I don't think that C++ unwinding can be done first, since POSIX
handlers may refer to objects on the stack. I can see a similar
argument preventing the reverse order (e.g. a class which locks a
mutex in its constructor and unlocks in the destructor).
--
Eppur si muove
> On Mon, 06 Nov 2000 09:16:42 -0500, Dave Butenhof <David.B...@compaq.com>
> wrote:
> >environment for applications and use both in combination. Because POSIX
> >cancellation was designed to work with exceptions (it was in fact designed to
> >be implemented as an exception), the combination is obvious and natural, and
> >there's simply no good excuse for it to not work.
>
> What should the semantics be, in your opinion? POSIX cleanup handles first,
> then C++ unwinding? Or C++ unwinding first, then POSIX cleanup handlers? Or
> should the proper nesting of cleanup handlers and C++ statement blocks be
> observed?
My opinion is that they should be executed in the only possible correct or useful
order.
( ;-) -- but only for the phrasing, not the message.)
Each active "unwind scope" on the thread must be handled in order. (The opposite
order from that in which they were entered, of course.)
The obvious implementation of this is that both C++ destructors (and catch
clauses) and POSIX cleanup handlers, are implemented as stack frame scoped
exception handlers, and that each handler is executed, in order, as the frame is
unwound by a single common unwind handler.
Any other order will break one or the other, or both.
> I understand that in the Solaris implementation, the POSIX handlers are done
> first and then the C++ cleanup. How about Digital UNIX? My concern is what GNU
> libc should do; where there isn't a standard, imitating what some other popular
> implementations do would make sense.
I don't know the details of the Solaris implementation, but what you describe is
clearly broken and useless except in trivial and contrived examples.
We, of course, do it "correctly", though it could be cleaner. For example, right
now C++ code can't catch a cancel or thread exit except with the overly general
"catch(...)", because C++ isn't allowed to use pthread_cleanup_push/pop, (and
shouldn't want to since C++ syntax is more powerful), and C++ doesn't have a name
for those "foreign" exceptions. (Of course destructors work fine.) We've worked
with the compiler group to add some builtin exception subclasses to deal with
that, but we never found the time to finish hooking up all the bits.
Our UNIX was architected from the beginning with a universal calling standard that
supports call-frame based exceptions. All conforming language processors must
provide unwind information (procedure descriptors) for all procedures, and a
common set of procedures (in libc and libexc) support finding and interpreting the
descriptors and in unwinding the stack.

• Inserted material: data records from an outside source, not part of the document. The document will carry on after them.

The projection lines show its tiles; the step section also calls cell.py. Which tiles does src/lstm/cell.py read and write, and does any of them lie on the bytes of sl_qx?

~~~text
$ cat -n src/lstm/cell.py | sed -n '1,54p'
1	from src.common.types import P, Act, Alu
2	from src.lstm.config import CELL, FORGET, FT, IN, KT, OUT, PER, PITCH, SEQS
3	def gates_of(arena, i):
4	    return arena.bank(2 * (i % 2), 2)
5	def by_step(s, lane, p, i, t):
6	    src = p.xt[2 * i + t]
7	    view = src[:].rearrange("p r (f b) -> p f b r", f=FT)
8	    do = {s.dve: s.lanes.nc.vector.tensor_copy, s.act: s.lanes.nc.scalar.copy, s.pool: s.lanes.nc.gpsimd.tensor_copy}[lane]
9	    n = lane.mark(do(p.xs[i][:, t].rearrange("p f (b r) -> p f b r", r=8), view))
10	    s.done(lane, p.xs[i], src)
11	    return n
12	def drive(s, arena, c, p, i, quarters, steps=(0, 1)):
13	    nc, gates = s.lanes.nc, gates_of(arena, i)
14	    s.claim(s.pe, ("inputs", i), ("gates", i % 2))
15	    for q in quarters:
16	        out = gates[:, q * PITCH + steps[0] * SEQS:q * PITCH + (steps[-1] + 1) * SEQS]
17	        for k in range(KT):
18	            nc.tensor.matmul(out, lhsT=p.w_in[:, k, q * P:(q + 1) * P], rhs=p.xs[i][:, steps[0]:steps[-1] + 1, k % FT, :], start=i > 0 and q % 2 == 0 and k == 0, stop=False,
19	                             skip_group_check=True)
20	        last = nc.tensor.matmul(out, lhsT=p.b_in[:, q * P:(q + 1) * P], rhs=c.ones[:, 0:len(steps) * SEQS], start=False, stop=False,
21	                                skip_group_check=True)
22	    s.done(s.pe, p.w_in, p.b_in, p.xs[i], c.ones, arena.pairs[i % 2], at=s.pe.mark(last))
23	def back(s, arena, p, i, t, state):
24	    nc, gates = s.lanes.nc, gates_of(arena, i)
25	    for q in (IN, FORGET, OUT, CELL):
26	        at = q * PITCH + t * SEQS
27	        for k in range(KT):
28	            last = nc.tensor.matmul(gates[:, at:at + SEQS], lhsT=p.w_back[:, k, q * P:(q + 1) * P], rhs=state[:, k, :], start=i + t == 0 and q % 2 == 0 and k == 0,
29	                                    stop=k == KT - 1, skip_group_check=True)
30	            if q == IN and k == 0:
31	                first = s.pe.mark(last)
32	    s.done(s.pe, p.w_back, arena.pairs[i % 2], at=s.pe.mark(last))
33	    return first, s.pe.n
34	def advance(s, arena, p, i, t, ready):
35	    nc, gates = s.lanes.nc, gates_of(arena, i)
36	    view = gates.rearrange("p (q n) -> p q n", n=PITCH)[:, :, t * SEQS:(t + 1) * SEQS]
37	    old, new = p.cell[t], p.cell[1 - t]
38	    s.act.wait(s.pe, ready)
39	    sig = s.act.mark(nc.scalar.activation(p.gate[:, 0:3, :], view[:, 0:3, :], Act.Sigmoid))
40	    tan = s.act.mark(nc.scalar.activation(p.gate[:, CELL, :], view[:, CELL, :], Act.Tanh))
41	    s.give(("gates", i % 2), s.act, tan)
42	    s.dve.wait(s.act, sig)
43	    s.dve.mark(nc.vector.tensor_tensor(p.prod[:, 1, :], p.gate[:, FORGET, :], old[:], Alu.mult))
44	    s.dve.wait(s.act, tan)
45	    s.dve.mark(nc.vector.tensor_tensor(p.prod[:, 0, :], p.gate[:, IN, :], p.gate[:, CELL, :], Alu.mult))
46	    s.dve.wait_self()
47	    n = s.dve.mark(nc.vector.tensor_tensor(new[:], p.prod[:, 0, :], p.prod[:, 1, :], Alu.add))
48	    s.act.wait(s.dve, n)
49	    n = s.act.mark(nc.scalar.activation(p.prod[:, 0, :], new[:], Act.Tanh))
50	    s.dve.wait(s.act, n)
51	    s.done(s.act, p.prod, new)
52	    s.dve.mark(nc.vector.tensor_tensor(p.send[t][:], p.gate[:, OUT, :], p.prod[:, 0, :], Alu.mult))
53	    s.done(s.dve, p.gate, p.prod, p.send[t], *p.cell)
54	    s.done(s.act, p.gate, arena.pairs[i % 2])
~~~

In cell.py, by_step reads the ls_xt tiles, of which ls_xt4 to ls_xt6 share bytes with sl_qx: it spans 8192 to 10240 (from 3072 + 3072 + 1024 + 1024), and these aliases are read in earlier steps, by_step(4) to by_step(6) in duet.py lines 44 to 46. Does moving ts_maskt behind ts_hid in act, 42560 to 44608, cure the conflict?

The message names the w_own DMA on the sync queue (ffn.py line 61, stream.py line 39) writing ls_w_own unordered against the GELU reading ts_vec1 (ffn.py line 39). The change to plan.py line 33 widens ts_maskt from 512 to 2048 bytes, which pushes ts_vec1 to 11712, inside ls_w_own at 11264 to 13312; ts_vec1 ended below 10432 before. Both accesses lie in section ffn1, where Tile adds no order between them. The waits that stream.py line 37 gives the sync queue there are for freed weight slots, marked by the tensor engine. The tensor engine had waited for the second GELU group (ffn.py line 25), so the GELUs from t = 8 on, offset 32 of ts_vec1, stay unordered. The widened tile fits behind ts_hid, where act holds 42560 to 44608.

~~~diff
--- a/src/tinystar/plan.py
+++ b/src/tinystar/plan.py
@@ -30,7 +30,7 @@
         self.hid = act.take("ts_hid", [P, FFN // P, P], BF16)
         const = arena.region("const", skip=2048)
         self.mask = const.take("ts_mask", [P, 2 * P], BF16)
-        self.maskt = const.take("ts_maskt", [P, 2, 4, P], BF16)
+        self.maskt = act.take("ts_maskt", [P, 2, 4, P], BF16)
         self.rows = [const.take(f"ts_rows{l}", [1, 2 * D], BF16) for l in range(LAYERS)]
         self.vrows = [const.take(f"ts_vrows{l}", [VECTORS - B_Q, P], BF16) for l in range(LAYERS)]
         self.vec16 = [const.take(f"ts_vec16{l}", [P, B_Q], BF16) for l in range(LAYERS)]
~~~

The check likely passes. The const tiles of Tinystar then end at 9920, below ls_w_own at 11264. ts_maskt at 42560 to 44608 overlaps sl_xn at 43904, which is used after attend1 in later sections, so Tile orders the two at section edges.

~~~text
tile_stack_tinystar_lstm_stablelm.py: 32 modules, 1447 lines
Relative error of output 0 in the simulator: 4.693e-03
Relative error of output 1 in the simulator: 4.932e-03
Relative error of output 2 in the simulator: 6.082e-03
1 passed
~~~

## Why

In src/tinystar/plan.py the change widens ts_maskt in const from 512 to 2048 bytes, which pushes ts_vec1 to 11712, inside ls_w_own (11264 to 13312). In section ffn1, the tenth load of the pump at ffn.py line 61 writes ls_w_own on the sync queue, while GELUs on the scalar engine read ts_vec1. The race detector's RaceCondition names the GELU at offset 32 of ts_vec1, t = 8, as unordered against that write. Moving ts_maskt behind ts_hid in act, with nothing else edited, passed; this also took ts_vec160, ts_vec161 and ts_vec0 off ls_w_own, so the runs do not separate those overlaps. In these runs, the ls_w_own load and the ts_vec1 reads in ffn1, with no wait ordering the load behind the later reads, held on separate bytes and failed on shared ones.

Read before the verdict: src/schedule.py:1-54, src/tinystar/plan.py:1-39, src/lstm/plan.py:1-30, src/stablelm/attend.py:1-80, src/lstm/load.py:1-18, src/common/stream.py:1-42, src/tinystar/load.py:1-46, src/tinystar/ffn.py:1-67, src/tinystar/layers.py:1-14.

Our C compiler provides extensions to
allow handling these native/common exceptions from C language code. Our
<pthread.h> uses these extensions to implement POSIX cleanup handlers. (For other
C compilers, we use a setjmp/longjmp package built on native exceptions "under the
covers", though with some loss of integration when interleaved call frames switch
between the two models. Support for our extensions, or something sufficiently
similar, would allow me to make gcc work properly.) Both cancel delivery and
pthread_exit are implemented as native exceptions. The native unwind mechanism
will unwind all call frames (of whatever origin) and call each frame's handler (if
any) in the proper order. (Another minor glitch is that our exception system has a
single "last chance" handler, on which both we and C++ rely. We set it once at
initialization, but C++ sets it at each "throw" statement, which will break
cancellation or thread exit of the initial thread since we can't put a frame
handler at or below main(). This is also fixed by our not-quite-done integration
effort with C++.)
This is all covered by the IA64 ABI. Of course it specifies API names, and data
structure sizes and contents. It's also somewhat more biased than our
implementation towards C++, since it was a generalization and cleanup of the C++
ABI section on exceptions rather than something designed independently. (The ABI,
and any C++ implementation, had to do this anyway. Making it general was only a
little more work than making it exclusive to C++, and of fairly obvious value.)